Women who lived within that distance to fracking operations in Pennsylvania were 25 percent more likely to give birth to low-weight infants than were mothers who lived more than two miles beyond the sites.

The five-year study of more than 1.1 million births in the state between 2004 and 2013, published Wednesday in the journal Science Advances, also found lower birth weights, although not as low, in infants whose mothers lived between half a mile and two miles from a fracking site. Beyond two miles, there was no indication of any health effect to newborns, a significant drop-off, the study said.

“I think I was surprised by the magnitude of the impact within the half-mile radius,” said Michael Greenstone, a professor and director of the Energy Policy Institute at the University of Chicago, and one of three authors of the study. There are about 4 million births per year in the United States. According to the study’s research, about 30,000 births are within half a mile of a fracking site and 100,000 are within two miles. “I don’t think that’s an insubstantial number,” Greenstone said.

Greenstone said it’s important not to read too much into the study’s conclusion. “I like to joke that there’s a little bit for everyone to hate in this paper,” he said. “There’s a big effect within one kilometer of sites, which the oil and gas industry dislikes, but the impact on the population beyond that may not be massive, which opponents of fracking won’t like.”

Reid Porter, a spokesman for the American Petroleum Institute, an advocacy group for the oil and gas industry, condemned the study, saying that while it addresses a legitimate health issue in the United States, it “fails to consider important factors like family history, parental health, lifestyle habits” and other factors that lead to low birth weight.

In his emailed statement, Porter did not address why those factors might have led to underweight babies near the sites but not farther from them.

Food and Water Watch, a nonprofit environmental group, referred to the study in calling on Pennsylvania Gov. Tom Wolf (D), who wants to expand hydraulic fracturing in the state, to reverse course.

“This study adds to existing scientific literature that tells us the serious health consequences linked to fracking,” the group’s executive director, Wenonah Hauter, said in a statement. “Unfortunately, Gov. Wolf [is] encouraging news drilling and expanding fossil fuel operations. We call on him to heed the science.”

When Greenstone and his co-authors — Janet Currie, a Princeton University economics professor, and Katherine Meckel, an assistant professor of economics at the University of California at Los Angeles — embarked on the research, he said, the aim wasn’t to condemn fracking, which is a relatively new method of drilling vertically underground, then switching to a horizontal direction to reach gas trapped in shale rock formations.

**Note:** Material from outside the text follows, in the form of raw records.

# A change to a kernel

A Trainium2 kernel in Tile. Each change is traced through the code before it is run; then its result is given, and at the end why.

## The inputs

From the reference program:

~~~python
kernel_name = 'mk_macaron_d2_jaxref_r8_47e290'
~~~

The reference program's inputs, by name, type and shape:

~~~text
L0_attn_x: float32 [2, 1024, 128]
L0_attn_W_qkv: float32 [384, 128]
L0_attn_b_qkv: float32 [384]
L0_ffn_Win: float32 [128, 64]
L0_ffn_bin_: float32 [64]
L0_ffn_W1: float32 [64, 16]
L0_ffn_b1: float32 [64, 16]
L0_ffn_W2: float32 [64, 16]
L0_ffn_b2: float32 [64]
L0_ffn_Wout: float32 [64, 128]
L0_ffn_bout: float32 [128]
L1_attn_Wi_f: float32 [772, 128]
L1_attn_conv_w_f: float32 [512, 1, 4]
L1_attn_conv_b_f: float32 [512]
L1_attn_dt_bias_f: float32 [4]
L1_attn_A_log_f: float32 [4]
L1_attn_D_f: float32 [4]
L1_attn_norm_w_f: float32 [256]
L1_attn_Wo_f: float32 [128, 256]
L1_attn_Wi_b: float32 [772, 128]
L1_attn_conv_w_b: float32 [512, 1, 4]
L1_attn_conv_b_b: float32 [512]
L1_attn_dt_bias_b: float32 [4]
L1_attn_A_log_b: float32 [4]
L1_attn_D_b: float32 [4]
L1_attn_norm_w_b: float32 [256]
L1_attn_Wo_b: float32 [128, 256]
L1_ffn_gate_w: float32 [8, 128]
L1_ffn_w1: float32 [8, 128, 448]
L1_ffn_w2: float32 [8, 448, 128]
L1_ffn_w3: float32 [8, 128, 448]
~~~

The practice has come under scrutiny because of the potentially toxic chemicals used to crack the shale and the amount of water used to force out natural gas. State health officials and residents near fracking operations have complained that wastewater from fracking taints local drinking water. Companies in some cases have been forced to provide bottled drinking water for residents who relied on underground wells. A number of states, such as Maryland and New Jersey, have banned fracking.

A U.S. Geological Survey study in 2014 said pumping wastewater into deeply buried storage wells was probably why Oklahoma was experiencing more small earthquakes than California. The sites are also known to leak methane, a gas that’s up to 100 times more harmful than carbon dioxide in causing global warming in the atmosphere.

But those drawbacks are offset by the benefits of natural gas, Greenstone said. Hydraulic fracturing for oil and natural gas “has led to a sharp increase in U.S. energy production and generated enormous benefits, including abruptly lower energy prices, stronger energy security and even lower air pollution and carbon dioxide emissions by displacing coal in electricity generation.”

The authors hope that policymakers will use the study’s finding as a talking point in a robust debate over fracking. They chose to study Pennsylvania because they got access to birth record data that identified “the exact locations of the mothers and the wells,” Greenstone said. “This was like a great success of big data.”

Most drilling operations sit in remote areas where they have little chance of harming pregnant women.

But some sites in Pennsylvania are near Pittsburgh, and others in Texas are inside heavily populated Fort Worth.

“Different communities are going to feel differently about this,” Greenstone said. “If you’re in Fort Worth, where fracturing is occurring in a dense area, you’re probably going to feel differently about it than if you’re in rural North Dakota.”’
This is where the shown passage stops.